I take tests so well that it eventually, indirectly, hindered my academic performance.  I didn’t study in high school, but no one in the school had higher test scores.  I started thinking that I was smart, no, not just smart, brilliant.  At the university level, my arrogance about not needing to study finally caught up with me.  The day before an early morning chemistry final I picked up my text book, expecting to leisurely thumb through it and reassure myself that I still knew it all.  Surprisingly then, but unsurprisingly in retrospect, I found that we had covered so much subject material in the past ten weeks that I couldn’t remember what we’d done before that.  The day before an exam on 22 chapters of chemistry, I found I couldn’t do the exercises at the end of Chapter 5.  Panic.  Cramming.  Caffeine.  And well after midnight, when I finally laid my head to rest, I rested it not on my pillow, but on my thick tome of a chemistry book.  Shortly after awakening, with a painful kink (crick) in my neck, the exam proved that knowledge did not migrate out of the book into my head while I was sleeping.  So, I learned a lesson.  I should have studied earlier in the course, not just near the end of it.

I realize that studying and training aren’t exactly the same thing, but I do think there’s enough similarity between the two, putting information into one’s brain, that I wonder if the lesson I learned in college might have some relevance to the world of dangerous goods.  Generally speaking, with North America a particular exception, we use a set of Dangerous Goods regulations for two years, and then discard them for a newly revised set.  IMO makes it easier, allowing a year of transition, but the most restrictive mode of transport, air, allows no transition.  Yes, there’s similarity between the outgoing set of regulations and the incoming set of regulations, but they are different enough that the regulations require we be re-trained.  And it’s that re-training that I’ve been pondering.

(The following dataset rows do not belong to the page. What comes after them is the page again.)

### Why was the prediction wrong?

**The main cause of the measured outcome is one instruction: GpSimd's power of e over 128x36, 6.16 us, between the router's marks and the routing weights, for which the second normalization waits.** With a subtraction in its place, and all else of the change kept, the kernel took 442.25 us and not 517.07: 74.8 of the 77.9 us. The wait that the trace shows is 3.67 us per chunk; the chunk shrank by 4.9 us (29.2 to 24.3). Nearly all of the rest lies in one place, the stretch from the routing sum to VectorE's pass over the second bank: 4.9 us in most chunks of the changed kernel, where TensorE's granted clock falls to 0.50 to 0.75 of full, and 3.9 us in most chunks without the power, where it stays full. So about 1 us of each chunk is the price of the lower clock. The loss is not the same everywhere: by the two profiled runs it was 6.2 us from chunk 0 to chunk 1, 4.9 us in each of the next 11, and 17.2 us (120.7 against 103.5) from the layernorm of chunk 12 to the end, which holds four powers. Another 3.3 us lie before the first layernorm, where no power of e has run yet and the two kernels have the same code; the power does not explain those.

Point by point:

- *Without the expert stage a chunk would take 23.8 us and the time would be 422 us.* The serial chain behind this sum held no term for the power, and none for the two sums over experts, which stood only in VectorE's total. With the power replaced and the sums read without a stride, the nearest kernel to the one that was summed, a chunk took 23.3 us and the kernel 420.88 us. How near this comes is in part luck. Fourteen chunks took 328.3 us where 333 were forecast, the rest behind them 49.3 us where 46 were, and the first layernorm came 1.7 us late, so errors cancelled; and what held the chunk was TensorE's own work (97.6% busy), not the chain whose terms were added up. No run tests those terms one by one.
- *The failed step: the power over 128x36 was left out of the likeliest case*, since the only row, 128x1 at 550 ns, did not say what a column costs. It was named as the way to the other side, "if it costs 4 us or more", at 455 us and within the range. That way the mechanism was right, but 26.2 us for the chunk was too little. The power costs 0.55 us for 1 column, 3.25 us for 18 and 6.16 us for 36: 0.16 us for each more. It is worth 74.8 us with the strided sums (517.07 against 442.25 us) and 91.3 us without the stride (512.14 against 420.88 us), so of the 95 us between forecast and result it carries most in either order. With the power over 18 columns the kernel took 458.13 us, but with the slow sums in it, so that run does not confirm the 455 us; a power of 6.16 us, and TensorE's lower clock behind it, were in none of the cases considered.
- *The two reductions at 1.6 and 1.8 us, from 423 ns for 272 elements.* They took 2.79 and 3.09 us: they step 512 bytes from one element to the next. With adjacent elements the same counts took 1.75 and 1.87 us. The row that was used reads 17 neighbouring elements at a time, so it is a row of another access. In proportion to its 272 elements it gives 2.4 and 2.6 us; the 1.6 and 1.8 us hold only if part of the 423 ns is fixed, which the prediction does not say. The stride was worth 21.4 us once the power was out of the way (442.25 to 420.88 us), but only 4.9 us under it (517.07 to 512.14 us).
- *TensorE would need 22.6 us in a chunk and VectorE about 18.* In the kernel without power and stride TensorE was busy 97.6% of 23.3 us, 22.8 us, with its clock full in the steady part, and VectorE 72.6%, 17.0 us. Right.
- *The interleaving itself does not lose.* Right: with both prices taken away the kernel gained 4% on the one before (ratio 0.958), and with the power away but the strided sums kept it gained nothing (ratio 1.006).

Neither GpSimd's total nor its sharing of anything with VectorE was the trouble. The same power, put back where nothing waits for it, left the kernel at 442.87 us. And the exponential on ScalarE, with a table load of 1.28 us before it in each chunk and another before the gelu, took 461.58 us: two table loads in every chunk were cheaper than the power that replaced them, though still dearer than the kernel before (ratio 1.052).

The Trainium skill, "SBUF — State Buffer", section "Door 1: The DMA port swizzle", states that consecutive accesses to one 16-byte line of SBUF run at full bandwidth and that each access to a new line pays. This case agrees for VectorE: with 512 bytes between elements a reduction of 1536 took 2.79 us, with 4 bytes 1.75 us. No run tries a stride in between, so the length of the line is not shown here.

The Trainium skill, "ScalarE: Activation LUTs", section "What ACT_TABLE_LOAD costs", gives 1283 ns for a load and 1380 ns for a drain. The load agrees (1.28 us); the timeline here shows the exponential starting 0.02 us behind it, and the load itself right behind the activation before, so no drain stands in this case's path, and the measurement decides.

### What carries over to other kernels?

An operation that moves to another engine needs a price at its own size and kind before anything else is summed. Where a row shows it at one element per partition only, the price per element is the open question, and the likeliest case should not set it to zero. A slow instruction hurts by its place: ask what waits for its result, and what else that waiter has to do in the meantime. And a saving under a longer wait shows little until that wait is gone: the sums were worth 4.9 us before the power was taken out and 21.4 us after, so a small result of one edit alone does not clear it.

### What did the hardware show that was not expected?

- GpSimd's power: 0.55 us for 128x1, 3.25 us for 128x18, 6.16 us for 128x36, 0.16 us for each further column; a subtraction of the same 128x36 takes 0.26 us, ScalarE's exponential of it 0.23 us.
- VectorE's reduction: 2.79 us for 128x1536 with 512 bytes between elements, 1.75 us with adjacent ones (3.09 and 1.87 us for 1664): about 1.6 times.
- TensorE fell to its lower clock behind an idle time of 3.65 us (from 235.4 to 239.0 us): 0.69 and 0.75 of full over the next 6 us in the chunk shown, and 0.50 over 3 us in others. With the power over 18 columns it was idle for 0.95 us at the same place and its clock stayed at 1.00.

It didn’t help much for me to postpone studying my chemistry until near the end of the semester, so what good does it do to postpone re-training until near the end of a biennium?  My consequence was a poor grade.  The consequences of not re-training promptly could be non-compliance.  And non-compliant could mean unsafe, for example allowing lithium metal batteries on passenger airplanes.  The delay of re-training doesn’t even have to be until near the end of the biennium.  How does re-training in March prevent a violation in the immediately preceding February?  If we don’t need re-training in February, why do we need it in March?  If we don’t need re-training in the first month of the biennium, why do we need it in any of the other 23 months?  In other words, if we truly do need re-training at all, don’t we need it as soon as the new regulations take effect?

There is good news, though.  Just because the regulators don’t require us to receive our re-training in January of every odd-numbered year doesn’t we that we can’t arrange our re-training for then.  We can get on a sensible training schedule ourselves, getting re-trained when it does the most good.  So, get re-trained now, right now, as soon as possible.  And without it becoming a regulatory requirement, you can help get this kink out of the regulatory system.